■ SOURCE MATERIAL
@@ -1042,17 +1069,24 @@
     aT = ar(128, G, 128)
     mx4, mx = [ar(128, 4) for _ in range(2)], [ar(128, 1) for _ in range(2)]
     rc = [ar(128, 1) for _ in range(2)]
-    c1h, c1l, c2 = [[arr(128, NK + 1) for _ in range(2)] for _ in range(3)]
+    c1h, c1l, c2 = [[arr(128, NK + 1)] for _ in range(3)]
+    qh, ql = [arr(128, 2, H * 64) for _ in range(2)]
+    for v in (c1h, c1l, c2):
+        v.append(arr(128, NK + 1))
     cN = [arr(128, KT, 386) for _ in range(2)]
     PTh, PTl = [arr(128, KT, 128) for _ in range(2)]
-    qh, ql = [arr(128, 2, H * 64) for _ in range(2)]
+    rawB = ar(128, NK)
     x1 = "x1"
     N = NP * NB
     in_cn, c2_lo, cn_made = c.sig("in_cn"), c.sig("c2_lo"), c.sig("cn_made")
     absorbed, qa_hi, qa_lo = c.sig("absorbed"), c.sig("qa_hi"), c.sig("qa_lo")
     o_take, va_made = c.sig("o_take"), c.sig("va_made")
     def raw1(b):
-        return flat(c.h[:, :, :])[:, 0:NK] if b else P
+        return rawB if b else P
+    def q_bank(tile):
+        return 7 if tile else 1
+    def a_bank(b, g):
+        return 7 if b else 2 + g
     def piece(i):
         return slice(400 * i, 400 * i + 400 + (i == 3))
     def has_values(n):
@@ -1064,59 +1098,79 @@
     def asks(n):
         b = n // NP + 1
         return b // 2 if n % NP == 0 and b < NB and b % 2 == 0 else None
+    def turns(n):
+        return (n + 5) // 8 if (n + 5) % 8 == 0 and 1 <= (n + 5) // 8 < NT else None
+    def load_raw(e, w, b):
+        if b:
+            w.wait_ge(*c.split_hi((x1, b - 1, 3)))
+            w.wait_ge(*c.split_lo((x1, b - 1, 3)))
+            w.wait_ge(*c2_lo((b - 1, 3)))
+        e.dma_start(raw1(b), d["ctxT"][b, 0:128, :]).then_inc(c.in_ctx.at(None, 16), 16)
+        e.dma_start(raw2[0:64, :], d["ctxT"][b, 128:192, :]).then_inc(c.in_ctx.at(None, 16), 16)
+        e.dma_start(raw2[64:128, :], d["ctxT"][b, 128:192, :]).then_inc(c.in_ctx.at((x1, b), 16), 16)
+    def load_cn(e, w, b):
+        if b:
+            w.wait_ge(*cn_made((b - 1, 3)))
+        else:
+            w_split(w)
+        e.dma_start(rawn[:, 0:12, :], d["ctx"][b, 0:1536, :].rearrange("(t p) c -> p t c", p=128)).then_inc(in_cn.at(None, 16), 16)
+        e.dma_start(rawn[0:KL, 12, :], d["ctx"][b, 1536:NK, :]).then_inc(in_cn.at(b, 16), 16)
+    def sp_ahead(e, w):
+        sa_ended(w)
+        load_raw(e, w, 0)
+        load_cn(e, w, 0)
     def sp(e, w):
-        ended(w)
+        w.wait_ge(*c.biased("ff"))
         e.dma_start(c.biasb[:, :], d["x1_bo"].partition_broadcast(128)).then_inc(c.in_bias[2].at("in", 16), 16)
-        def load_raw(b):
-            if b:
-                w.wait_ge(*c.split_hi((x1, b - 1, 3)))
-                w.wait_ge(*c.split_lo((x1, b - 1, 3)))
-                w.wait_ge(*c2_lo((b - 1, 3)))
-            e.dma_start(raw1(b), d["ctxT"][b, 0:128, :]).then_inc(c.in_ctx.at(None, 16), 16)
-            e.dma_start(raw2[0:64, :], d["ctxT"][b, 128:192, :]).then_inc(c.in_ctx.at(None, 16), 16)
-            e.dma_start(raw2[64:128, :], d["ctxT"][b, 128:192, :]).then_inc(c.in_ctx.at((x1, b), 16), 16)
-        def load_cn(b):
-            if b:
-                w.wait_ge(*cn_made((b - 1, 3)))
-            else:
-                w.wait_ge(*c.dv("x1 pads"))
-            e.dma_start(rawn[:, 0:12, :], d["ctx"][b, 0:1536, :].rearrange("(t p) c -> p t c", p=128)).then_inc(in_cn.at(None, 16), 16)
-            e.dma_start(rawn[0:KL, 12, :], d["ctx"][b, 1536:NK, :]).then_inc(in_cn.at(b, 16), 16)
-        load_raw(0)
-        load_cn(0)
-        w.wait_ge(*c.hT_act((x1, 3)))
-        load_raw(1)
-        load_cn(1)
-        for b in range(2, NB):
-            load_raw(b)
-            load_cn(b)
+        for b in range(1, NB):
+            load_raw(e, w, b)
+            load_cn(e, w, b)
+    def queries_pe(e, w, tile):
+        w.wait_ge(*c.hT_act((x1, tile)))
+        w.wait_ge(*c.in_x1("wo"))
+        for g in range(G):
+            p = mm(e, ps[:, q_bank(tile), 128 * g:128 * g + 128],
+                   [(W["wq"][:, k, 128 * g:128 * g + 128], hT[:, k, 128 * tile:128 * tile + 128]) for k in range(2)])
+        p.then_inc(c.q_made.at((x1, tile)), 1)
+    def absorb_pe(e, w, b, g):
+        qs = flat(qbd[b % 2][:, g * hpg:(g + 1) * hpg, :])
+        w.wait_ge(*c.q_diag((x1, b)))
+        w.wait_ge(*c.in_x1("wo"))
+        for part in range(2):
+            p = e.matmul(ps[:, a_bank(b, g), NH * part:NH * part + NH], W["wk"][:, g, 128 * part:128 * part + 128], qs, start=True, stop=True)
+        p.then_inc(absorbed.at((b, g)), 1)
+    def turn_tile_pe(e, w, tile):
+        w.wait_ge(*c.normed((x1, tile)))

■ AIM OF THE TASK
In the data above, which lines lie between the line with "rc = [ar(128, 1) for _ in range(2)]" and the line with "cN = [arr(128, KT, 386)", inclusive? Print those lines exactly and nothing else.

■ EXERCISE ANSWER
     rc = [ar(128, 1) for _ in range(2)]
-    c1h, c1l, c2 = [[arr(128, NK + 1) for _ in range(2)] for _ in range(3)]
+    c1h, c1l, c2 = [[arr(128, NK + 1)] for _ in range(3)]
+    qh, ql = [arr(128, 2, H * 64) for _ in range(2)]
+    for v in (c1h, c1l, c2):
+        v.append(arr(128, NK + 1))
     cN = [arr(128, KT, 386) for _ in range(2)]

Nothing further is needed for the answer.